BEGIN
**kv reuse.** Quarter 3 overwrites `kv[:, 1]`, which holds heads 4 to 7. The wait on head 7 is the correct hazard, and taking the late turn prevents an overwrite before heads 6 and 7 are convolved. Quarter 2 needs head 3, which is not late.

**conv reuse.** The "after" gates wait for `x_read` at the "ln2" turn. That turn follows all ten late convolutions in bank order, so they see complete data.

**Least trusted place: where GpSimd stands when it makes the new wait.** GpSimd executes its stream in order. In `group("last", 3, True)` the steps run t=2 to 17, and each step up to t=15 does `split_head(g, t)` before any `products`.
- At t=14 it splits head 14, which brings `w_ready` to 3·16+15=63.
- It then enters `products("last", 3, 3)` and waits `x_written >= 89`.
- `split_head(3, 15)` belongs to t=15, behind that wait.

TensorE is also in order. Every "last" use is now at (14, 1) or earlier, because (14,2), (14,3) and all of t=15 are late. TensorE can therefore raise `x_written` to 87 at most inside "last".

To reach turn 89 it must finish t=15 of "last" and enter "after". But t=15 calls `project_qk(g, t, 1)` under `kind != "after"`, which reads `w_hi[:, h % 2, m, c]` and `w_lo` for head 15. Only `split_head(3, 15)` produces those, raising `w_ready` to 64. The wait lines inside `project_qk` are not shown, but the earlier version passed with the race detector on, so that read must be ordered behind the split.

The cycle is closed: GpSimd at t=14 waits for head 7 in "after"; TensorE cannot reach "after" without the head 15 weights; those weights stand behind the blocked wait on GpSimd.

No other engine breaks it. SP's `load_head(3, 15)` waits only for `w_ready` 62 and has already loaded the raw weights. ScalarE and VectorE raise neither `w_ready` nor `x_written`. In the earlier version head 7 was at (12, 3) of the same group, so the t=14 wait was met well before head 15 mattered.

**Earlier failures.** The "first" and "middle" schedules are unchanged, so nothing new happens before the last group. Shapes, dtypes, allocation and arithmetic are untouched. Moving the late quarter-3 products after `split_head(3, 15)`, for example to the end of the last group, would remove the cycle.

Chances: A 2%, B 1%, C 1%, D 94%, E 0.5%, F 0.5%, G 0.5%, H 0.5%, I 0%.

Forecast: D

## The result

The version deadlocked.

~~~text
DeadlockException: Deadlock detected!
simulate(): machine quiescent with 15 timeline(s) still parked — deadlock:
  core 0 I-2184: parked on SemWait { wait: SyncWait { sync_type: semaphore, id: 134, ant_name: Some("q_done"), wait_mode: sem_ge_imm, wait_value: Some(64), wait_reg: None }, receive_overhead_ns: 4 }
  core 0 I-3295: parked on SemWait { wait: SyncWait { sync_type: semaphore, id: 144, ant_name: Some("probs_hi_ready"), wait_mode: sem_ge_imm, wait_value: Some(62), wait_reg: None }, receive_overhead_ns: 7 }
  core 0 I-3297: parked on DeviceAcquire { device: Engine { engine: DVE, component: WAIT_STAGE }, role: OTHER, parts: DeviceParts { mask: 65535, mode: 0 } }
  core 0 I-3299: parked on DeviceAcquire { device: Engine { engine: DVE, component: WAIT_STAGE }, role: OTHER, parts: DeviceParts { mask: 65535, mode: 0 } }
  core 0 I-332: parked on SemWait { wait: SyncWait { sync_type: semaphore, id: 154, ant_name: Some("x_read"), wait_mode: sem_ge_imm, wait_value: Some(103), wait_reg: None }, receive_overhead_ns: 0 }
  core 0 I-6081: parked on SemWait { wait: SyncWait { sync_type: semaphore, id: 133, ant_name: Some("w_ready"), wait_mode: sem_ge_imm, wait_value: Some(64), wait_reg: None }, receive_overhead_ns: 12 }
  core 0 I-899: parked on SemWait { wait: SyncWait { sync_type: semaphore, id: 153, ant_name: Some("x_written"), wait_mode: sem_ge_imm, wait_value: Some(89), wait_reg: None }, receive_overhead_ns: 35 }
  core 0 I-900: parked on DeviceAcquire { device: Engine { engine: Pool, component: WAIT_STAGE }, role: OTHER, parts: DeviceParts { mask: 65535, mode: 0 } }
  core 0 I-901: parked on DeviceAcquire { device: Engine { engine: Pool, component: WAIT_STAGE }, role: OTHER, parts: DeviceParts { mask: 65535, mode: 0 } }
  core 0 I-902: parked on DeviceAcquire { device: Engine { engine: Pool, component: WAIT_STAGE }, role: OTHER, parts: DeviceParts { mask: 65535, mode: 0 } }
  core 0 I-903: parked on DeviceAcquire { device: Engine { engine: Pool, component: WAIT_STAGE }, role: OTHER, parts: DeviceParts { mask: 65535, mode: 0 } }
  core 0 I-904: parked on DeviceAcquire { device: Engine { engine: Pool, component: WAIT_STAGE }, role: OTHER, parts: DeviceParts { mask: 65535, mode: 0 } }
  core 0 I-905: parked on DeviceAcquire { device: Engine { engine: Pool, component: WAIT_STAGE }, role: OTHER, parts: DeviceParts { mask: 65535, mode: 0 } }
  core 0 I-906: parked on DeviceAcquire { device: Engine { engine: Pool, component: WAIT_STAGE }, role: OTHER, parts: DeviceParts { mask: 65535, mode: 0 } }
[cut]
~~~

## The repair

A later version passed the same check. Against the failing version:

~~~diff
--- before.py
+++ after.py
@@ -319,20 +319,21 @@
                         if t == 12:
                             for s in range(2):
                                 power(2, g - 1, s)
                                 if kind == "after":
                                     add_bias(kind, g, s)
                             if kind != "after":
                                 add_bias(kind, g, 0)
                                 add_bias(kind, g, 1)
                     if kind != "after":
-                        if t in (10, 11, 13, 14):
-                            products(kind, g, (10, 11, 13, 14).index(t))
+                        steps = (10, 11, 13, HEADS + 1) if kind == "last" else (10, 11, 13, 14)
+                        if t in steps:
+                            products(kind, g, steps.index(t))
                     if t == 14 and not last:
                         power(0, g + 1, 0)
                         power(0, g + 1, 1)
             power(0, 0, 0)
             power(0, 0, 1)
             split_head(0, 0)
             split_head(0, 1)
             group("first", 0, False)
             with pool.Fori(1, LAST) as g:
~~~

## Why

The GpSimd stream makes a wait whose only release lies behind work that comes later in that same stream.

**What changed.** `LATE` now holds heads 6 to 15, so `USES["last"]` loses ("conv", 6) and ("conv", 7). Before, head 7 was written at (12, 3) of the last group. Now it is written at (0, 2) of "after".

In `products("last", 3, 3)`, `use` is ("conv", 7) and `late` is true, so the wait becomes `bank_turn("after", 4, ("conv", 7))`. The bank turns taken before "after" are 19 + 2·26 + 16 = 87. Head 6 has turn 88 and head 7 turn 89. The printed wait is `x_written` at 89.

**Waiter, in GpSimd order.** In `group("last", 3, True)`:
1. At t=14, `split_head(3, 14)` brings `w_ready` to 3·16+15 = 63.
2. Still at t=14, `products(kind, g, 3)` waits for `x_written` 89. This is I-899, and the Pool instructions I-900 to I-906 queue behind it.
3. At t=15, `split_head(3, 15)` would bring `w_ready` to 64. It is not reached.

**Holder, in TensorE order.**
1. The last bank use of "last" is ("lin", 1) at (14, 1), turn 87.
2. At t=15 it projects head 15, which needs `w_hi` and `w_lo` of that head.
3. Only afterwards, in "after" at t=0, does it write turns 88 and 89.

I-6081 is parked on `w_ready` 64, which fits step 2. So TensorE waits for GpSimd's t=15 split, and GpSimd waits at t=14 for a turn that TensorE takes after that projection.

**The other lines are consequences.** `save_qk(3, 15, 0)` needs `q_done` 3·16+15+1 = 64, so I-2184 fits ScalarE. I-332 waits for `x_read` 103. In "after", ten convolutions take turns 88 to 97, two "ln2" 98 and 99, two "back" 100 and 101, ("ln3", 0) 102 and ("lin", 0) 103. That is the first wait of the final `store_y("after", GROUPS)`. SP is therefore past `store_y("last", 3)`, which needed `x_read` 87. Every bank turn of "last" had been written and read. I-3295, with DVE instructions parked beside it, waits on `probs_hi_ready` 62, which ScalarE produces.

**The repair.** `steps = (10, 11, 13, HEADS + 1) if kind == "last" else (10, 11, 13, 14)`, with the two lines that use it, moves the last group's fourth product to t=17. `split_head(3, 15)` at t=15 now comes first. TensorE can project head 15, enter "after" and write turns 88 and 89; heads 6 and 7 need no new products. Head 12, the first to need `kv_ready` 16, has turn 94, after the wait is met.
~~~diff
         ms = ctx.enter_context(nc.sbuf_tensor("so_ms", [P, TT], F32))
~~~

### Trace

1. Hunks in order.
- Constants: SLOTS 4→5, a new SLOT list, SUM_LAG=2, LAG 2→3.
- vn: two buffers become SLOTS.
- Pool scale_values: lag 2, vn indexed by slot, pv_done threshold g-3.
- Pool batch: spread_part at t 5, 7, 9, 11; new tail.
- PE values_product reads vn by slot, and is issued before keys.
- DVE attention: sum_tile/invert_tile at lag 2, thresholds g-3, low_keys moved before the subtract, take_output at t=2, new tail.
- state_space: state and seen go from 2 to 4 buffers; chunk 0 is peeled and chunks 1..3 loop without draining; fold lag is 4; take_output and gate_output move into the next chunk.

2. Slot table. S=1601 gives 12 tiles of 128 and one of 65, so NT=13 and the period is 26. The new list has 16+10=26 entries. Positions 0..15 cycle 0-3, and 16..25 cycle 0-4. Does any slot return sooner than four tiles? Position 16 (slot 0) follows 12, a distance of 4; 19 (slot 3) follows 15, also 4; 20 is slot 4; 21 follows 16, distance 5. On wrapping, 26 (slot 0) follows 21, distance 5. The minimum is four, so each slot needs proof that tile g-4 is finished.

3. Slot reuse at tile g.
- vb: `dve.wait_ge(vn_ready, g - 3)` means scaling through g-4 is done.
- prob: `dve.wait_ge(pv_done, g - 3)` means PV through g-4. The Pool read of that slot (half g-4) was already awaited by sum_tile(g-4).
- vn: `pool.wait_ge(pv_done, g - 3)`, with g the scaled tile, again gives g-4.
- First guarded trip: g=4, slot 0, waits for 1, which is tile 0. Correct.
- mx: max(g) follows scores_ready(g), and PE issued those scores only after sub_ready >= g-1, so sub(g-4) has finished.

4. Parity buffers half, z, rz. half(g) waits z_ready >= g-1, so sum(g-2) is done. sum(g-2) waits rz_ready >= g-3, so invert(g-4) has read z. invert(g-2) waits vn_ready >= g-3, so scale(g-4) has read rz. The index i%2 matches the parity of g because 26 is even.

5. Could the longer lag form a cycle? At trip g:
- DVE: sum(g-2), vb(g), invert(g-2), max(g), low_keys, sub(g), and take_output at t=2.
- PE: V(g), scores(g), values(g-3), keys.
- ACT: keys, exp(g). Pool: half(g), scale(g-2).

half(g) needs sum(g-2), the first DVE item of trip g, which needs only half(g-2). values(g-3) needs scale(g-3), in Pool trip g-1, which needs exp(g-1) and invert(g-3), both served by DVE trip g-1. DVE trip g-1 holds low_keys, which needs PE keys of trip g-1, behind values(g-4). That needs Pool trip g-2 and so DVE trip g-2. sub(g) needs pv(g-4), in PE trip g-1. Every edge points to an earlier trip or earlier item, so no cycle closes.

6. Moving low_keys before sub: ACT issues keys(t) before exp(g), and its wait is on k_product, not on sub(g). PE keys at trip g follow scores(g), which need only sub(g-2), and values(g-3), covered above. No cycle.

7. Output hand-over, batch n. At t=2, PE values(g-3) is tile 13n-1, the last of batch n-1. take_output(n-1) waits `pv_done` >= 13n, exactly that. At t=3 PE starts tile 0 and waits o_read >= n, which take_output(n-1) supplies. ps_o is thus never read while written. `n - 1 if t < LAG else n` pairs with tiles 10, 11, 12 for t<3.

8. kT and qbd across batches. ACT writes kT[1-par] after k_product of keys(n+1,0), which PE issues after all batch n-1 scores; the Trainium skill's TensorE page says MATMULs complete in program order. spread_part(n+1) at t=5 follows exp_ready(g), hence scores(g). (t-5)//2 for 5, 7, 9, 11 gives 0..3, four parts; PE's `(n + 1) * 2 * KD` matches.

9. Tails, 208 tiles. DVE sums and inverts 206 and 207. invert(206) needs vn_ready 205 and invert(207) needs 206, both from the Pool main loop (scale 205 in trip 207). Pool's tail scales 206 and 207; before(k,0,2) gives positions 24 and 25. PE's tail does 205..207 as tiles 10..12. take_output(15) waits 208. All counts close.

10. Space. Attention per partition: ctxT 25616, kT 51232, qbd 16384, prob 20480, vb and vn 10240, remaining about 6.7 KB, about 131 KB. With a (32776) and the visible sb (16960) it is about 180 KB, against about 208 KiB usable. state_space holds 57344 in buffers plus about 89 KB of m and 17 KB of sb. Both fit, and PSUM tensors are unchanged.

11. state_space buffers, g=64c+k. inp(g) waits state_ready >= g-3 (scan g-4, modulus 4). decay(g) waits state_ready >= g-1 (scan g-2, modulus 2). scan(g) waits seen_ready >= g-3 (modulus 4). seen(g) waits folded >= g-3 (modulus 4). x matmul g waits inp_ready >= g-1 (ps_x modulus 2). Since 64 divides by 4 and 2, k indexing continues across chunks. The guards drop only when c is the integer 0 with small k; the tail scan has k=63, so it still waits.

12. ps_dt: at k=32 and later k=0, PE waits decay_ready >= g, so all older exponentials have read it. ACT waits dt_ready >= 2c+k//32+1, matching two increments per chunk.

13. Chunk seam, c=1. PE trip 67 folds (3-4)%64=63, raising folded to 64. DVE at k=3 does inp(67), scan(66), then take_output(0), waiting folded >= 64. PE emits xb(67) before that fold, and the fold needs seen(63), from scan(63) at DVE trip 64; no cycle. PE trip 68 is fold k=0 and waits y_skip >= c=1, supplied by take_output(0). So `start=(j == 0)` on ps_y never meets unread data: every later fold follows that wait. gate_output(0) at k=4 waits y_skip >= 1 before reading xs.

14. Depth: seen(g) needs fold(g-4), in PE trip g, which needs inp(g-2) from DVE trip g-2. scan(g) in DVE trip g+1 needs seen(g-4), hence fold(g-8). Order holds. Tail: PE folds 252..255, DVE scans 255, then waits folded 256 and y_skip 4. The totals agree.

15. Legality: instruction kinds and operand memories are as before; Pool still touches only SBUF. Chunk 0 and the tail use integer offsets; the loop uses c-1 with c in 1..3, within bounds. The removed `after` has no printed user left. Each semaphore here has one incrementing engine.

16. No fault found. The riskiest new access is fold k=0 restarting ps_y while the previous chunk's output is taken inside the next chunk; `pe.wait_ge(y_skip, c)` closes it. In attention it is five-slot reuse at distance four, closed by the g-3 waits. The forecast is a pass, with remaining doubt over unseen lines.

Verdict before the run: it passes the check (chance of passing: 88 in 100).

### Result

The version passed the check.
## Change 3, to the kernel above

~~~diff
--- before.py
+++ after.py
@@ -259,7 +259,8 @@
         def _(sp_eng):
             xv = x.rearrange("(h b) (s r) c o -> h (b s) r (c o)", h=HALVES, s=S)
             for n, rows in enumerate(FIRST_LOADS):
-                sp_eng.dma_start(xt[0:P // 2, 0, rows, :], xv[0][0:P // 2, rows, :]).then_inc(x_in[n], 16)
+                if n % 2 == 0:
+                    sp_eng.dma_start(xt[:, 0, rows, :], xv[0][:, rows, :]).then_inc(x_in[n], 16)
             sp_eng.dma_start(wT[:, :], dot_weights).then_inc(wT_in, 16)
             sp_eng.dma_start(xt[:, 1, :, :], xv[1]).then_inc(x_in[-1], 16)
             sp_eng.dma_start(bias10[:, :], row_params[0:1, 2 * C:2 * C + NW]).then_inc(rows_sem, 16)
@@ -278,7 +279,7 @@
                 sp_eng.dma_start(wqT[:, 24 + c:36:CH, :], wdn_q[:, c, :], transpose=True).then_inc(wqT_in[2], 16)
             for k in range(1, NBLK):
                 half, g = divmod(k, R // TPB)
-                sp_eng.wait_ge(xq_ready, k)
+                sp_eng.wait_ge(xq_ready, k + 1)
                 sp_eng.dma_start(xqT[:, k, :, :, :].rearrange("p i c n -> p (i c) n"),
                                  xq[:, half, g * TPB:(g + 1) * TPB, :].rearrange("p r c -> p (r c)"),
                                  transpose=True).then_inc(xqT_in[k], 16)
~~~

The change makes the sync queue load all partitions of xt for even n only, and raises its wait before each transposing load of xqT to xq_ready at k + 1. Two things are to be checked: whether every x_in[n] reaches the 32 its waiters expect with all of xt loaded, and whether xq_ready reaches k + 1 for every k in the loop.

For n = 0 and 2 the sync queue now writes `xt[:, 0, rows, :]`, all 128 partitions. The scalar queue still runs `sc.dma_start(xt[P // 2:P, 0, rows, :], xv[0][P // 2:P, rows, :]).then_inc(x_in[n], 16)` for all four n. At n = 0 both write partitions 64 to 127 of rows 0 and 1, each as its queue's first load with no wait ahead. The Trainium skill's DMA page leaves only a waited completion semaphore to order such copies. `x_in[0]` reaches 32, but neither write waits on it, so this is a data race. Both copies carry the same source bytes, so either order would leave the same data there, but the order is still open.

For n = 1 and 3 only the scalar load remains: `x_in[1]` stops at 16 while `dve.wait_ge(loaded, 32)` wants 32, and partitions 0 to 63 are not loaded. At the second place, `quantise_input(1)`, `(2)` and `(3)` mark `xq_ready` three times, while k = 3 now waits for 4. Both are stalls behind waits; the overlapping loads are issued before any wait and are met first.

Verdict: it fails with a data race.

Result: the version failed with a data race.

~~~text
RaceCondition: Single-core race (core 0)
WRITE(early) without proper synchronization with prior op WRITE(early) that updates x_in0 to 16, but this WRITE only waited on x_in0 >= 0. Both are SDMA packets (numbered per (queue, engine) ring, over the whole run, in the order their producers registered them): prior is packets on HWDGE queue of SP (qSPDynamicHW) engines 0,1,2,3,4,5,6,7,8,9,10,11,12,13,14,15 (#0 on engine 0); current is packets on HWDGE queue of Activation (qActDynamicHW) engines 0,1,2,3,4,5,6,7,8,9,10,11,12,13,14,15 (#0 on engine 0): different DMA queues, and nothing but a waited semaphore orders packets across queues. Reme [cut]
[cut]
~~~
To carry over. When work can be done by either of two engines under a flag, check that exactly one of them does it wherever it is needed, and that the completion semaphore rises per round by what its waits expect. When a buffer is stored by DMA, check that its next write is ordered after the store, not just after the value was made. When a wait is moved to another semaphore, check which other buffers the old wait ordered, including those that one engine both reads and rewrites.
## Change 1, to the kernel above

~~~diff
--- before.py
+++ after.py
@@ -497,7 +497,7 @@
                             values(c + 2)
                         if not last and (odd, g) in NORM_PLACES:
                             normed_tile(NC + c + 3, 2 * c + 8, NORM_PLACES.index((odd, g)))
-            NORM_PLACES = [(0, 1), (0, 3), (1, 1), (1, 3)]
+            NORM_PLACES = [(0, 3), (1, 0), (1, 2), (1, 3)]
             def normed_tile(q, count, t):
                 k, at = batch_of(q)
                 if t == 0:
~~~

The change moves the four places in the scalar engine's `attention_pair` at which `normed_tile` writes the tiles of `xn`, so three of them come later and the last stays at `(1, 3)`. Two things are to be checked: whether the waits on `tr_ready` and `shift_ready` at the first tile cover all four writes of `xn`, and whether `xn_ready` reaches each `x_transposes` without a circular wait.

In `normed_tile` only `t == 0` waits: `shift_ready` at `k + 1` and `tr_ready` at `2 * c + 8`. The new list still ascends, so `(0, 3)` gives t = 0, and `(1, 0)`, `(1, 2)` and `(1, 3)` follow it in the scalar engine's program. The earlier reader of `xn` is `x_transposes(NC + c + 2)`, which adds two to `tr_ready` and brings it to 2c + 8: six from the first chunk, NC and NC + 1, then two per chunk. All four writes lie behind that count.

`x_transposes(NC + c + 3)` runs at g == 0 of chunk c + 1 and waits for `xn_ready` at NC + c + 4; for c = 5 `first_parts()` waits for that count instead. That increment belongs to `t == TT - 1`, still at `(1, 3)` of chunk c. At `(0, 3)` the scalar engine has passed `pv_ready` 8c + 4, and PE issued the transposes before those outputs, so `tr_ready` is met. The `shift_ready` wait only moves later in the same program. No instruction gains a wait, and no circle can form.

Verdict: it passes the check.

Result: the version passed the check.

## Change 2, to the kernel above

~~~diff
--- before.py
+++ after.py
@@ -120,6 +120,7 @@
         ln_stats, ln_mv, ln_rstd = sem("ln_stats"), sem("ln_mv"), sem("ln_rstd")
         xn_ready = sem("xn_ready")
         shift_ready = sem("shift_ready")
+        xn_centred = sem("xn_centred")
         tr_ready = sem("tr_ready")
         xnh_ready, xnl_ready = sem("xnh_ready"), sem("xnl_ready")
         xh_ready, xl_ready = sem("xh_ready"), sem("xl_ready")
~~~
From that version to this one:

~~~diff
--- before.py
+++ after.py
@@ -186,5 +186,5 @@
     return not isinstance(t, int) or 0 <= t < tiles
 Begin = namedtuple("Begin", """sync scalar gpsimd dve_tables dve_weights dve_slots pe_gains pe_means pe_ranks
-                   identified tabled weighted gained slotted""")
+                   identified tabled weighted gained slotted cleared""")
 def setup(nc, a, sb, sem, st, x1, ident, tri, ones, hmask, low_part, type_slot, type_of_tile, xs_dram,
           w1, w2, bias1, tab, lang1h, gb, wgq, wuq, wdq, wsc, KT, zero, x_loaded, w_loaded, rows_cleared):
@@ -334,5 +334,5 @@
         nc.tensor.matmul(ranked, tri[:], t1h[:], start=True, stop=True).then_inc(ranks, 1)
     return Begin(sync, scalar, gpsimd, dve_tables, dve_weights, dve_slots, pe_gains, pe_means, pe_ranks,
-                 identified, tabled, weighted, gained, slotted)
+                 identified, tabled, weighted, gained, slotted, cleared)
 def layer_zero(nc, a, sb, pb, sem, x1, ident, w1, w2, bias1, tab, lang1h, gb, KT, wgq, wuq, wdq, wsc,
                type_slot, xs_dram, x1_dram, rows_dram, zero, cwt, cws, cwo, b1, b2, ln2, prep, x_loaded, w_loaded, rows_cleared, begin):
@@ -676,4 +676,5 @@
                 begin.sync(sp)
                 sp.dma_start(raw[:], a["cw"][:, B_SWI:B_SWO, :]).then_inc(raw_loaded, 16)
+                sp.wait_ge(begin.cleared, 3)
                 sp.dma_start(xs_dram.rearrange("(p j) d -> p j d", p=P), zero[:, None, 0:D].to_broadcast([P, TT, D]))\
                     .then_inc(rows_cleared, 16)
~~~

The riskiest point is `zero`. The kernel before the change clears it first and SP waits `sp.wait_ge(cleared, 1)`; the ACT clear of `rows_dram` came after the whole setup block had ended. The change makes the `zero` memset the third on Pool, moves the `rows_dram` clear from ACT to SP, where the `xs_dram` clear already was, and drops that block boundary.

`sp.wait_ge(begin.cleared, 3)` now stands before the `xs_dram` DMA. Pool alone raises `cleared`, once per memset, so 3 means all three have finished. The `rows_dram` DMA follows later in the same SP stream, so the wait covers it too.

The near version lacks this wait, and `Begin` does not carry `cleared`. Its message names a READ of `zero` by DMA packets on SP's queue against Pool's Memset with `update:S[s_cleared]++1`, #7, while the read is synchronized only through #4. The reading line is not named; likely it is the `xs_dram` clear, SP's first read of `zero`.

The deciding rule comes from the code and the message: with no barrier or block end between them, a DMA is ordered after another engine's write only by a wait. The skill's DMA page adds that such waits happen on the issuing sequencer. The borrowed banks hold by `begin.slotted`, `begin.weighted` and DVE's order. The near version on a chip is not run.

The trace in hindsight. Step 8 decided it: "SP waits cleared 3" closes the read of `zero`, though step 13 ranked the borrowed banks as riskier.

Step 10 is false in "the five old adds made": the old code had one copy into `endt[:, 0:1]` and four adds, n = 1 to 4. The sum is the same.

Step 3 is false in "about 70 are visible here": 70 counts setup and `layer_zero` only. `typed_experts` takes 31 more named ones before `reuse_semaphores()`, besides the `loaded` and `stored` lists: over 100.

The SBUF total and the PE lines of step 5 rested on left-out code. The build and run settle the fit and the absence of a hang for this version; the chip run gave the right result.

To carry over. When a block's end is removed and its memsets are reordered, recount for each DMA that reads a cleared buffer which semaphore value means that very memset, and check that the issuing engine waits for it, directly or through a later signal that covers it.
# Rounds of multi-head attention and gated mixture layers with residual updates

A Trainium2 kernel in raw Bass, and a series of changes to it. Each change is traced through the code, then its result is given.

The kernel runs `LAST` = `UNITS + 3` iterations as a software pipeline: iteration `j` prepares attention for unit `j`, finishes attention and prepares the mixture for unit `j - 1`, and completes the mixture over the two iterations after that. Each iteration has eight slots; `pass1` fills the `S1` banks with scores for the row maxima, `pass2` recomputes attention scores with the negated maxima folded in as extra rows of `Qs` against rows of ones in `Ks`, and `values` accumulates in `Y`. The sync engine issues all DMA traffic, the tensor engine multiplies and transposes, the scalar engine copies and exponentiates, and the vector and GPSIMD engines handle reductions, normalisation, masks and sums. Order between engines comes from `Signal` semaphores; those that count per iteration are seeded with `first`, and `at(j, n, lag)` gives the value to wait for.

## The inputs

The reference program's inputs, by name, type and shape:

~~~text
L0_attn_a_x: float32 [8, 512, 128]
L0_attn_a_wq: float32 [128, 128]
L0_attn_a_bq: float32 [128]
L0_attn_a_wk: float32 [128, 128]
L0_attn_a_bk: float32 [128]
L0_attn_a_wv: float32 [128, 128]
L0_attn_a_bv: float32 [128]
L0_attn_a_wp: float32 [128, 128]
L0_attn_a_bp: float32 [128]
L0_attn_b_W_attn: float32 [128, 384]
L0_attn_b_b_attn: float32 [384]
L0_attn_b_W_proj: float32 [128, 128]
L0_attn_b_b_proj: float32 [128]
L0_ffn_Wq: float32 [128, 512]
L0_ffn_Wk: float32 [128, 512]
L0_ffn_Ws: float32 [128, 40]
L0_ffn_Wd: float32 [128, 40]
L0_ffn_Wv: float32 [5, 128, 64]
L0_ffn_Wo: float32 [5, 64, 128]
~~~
END
■ **WHAT THE TASK REQUIRES**
Take the listing above and repeat exactly the lines from the one containing "6. Moving low_keys" through the one containing "8. kT and qbd", both included.

■ **REPLY**
6. Moving low_keys before sub: ACT issues keys(t) before exp(g), and its wait is on k_product, not on sub(g). PE keys at trip g follow scores(g), which need only sub(g-2), and values(g-3), covered above. No cycle.

7. Output hand-over, batch n. At t=2, PE values(g-3) is tile 13n-1, the last of batch n-1. take_output(n-1) waits `pv_done` >= 13n, exactly that. At t=3 PE starts tile 0 and waits o_read >= n, which take_output(n-1) supplies. ps_o is thus never read while written. `n - 1 if t < LAG else n` pairs with tiles 10, 11, 12 for t<3.

8. kT and qbd across batches. ACT writes kT[1-par] after k_product of keys(n+1,0), which PE issues after all batch n-1 scores; the Trainium skill's TensorE page says MATMULs complete in program order. spread_part(n+1) at t=5 follows exp_ready(g), hence scores(g). (t-5)//2 for 5, 7, 9, 11 gives 0..3, four parts; PE's `(n + 1) * 2 * KD` matches.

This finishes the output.